Much of the clout wielded by the ASA was due to its support and recognition from the Interactive Advertising Bureau, the international advertising business organisation that developed industry standards, conducted research and provided legal support for the online advertising industry, Schimmel said. She added that while the electronic communications act bound the broadcasters, the print media worked with the ASA.
“Our strongest tool was the broadcaster - the other relationships were not as formalised. We only needed to go to the media with a complaint about unethical advertisers.”
It’s still early days for the ARB: having “rebranded”, it has to inform the public about its existence. And while the ASA averaged about 100 complaints a week, complaints to the ARB are only starting to trickle in. Schimmel said its biggest challenge was around consumer awareness.
On November 16, the ARB handed down its first ruling.
It wasn’t the sexiest issue, but it attracted much attention on social media because it was the ARB’s first case - and it highlighted the importance of self-regulation.

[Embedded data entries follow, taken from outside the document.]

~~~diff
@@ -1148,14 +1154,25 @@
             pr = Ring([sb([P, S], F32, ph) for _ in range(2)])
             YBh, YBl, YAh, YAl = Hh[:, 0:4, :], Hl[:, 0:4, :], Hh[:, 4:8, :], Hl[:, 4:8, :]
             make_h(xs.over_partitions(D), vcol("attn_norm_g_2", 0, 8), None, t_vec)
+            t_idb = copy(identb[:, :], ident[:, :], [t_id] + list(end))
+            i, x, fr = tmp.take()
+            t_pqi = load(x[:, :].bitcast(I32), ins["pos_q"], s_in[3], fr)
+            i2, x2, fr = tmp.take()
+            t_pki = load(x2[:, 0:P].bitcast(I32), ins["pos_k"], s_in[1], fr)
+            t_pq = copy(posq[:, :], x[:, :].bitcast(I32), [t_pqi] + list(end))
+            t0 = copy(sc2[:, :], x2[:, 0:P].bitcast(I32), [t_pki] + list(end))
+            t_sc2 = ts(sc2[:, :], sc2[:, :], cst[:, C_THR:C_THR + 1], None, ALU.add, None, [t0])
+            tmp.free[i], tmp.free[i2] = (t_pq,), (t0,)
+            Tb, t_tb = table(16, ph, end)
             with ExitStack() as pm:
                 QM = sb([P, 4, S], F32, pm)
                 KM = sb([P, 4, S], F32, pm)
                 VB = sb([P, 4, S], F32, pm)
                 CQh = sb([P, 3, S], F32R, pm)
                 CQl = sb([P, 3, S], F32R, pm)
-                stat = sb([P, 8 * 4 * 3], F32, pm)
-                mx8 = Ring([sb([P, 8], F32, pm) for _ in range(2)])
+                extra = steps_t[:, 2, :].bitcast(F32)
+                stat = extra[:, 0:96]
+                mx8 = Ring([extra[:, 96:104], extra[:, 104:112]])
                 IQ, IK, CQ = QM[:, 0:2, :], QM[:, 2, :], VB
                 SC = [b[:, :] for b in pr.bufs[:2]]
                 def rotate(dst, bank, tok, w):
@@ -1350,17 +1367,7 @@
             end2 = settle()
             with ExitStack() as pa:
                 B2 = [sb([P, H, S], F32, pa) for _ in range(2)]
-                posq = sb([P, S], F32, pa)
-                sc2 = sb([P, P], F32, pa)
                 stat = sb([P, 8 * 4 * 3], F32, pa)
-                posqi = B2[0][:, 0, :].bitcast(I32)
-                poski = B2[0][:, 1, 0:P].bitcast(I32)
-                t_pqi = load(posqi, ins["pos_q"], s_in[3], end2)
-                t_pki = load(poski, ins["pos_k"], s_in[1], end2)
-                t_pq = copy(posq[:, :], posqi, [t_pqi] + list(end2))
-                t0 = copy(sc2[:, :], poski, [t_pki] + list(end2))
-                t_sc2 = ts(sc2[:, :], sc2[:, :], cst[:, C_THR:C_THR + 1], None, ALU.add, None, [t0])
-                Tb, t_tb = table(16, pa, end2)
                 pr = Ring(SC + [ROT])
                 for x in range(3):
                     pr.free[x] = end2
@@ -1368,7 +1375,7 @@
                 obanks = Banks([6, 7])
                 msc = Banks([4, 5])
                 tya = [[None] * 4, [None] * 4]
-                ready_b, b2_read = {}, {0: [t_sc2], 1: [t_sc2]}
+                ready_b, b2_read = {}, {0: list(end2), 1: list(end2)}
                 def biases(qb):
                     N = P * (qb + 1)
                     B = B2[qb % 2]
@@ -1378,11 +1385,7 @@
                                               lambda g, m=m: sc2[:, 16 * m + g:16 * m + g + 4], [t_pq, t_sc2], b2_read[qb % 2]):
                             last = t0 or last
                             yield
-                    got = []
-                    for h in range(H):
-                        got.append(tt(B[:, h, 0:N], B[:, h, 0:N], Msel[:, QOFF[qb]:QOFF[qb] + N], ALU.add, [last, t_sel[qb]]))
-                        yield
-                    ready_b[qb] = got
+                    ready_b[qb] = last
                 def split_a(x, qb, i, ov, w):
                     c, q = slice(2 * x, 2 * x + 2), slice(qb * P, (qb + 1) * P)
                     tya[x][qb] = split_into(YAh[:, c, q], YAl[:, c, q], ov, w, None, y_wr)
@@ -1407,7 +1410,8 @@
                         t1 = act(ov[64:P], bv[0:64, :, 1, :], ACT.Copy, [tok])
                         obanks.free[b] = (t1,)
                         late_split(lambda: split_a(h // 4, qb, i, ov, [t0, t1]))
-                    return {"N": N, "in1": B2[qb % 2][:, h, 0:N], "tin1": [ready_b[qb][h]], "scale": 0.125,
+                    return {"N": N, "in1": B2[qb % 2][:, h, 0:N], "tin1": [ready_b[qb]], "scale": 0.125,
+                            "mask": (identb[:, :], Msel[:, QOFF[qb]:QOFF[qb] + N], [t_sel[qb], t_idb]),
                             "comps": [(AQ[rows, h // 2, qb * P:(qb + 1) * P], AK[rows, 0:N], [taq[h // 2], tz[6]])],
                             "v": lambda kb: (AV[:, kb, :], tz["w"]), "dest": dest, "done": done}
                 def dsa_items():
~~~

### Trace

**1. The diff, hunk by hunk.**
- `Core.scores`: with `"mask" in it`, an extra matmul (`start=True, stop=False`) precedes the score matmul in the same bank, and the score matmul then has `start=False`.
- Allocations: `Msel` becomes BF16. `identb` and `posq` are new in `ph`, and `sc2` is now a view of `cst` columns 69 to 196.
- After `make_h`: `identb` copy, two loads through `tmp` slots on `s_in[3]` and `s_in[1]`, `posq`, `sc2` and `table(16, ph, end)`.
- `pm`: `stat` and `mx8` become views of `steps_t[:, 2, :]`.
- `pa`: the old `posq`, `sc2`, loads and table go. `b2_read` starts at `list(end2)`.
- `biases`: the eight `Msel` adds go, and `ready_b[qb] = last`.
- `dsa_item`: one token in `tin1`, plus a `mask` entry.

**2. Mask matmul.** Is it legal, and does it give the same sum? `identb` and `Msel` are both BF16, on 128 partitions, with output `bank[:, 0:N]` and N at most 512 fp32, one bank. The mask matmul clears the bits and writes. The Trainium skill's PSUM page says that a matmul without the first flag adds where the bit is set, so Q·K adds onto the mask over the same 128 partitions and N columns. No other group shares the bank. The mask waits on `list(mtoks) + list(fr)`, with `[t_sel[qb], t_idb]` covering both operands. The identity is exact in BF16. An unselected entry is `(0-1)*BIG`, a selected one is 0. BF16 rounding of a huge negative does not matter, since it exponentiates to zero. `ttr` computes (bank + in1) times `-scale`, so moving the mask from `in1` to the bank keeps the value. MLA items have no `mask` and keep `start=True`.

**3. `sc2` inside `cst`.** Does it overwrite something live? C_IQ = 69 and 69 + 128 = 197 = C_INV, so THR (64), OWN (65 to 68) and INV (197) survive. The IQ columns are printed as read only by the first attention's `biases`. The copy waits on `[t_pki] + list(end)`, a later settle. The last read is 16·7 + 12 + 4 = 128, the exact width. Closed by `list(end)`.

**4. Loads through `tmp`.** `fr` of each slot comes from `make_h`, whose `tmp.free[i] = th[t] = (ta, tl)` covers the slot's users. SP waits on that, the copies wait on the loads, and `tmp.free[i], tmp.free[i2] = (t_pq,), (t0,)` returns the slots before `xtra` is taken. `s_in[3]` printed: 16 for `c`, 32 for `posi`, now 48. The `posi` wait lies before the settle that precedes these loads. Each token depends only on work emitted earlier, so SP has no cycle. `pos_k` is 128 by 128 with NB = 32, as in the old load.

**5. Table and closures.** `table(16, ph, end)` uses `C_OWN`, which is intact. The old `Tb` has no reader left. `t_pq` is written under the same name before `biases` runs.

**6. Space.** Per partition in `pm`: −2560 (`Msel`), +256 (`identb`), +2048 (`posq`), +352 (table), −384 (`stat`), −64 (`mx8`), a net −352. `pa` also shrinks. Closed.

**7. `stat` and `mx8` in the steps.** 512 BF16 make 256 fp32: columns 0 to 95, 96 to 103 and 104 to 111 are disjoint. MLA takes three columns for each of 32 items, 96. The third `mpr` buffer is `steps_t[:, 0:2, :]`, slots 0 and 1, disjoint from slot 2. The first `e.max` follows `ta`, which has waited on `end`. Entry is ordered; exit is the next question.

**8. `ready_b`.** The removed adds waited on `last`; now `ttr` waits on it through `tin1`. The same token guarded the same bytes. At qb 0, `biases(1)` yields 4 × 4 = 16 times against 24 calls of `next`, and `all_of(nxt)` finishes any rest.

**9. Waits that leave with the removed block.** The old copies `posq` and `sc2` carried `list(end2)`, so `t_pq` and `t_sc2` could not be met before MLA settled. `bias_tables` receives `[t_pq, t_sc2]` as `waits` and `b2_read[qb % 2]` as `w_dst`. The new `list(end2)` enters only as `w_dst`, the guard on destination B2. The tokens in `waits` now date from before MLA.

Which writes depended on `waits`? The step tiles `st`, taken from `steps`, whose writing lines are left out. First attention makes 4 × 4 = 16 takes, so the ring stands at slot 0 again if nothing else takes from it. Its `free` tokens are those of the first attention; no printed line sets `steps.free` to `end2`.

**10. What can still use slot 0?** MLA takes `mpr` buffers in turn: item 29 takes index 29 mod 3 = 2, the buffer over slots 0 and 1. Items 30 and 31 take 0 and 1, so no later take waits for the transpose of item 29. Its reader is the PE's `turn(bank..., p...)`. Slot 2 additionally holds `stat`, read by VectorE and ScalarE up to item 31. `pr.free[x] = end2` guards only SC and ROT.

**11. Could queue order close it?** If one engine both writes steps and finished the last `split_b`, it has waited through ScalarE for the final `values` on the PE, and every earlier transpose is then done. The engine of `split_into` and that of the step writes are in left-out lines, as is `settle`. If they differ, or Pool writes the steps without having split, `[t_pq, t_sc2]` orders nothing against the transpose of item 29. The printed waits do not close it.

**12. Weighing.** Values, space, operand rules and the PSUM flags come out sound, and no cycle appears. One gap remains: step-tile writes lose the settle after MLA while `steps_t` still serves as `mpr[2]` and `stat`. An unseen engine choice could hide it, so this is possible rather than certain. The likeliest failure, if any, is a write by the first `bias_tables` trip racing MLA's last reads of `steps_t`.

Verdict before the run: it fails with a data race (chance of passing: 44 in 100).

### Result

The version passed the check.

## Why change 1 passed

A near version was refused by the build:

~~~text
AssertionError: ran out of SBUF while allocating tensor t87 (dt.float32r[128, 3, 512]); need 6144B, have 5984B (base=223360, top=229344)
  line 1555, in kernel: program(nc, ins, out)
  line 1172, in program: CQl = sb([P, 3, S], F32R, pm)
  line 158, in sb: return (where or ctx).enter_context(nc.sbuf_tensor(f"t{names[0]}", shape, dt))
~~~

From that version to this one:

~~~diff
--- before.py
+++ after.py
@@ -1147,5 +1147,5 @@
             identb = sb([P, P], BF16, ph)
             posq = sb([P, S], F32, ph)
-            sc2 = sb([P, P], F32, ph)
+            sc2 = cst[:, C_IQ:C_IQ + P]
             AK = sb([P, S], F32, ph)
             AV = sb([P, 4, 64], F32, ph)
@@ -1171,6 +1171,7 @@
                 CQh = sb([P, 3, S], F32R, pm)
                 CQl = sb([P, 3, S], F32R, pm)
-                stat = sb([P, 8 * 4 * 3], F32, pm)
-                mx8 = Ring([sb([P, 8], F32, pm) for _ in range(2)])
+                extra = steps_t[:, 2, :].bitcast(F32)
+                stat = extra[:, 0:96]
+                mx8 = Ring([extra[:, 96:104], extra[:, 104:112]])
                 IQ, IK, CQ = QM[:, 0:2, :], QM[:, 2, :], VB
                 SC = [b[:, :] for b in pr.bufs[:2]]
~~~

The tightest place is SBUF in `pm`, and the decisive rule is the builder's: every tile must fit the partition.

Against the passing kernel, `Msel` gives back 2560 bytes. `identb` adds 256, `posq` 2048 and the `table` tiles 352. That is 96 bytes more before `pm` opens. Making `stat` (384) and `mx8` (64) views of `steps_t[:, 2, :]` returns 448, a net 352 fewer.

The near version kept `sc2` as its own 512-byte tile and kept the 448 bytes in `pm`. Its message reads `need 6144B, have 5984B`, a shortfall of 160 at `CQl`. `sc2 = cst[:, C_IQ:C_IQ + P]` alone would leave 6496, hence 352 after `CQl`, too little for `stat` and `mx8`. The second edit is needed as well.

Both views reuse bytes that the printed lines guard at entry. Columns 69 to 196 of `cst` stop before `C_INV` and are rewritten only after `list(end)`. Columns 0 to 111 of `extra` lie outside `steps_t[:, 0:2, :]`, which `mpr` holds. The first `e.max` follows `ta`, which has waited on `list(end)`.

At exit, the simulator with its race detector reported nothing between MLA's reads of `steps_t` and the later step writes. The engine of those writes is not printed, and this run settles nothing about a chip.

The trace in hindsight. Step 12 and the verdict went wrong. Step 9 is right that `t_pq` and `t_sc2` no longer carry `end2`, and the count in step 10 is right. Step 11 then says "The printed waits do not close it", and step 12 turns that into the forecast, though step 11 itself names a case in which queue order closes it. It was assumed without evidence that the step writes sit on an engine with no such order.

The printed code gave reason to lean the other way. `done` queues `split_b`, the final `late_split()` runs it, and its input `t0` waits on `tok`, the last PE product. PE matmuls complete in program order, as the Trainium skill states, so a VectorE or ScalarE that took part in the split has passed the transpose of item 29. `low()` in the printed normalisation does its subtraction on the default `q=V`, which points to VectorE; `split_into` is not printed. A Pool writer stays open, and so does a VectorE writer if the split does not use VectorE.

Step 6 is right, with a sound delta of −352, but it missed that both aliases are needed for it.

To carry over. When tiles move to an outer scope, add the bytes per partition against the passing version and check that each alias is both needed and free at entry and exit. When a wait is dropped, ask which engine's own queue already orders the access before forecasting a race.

A consumer, Dave Bennett, had complained about Shoprite Checkers labelling Rama “Original” spread as “margarine” in a catalogue of special deals.
Bennett argued that the product was not margarine as legally defined, because it contained more than 16% water, so it should be described as spread. Checkers investigated the complaint and found the issue applied only to incorrect labels in its KwaZulu-Natal catalogues.
The KZN advertising team was informed about the matter and have given the assurance that they would not use the word “margarine” when describing Rama, which the ARB accepted.
Schimmel said it was a good start: “We got an undertaking from the advertiser and it’s indicative of compliance by marketers.
“In this ruling, it was lovely to see how ethical marketers are happy to make the transition and they see the importance of self-regulation.
“Had we looked at the margarine story, we would have asked ‘are you misleading consumers’ and made a decision on that. We didn’t need to apply the regulations per se - we looked at the code, but the retailer came to the party.”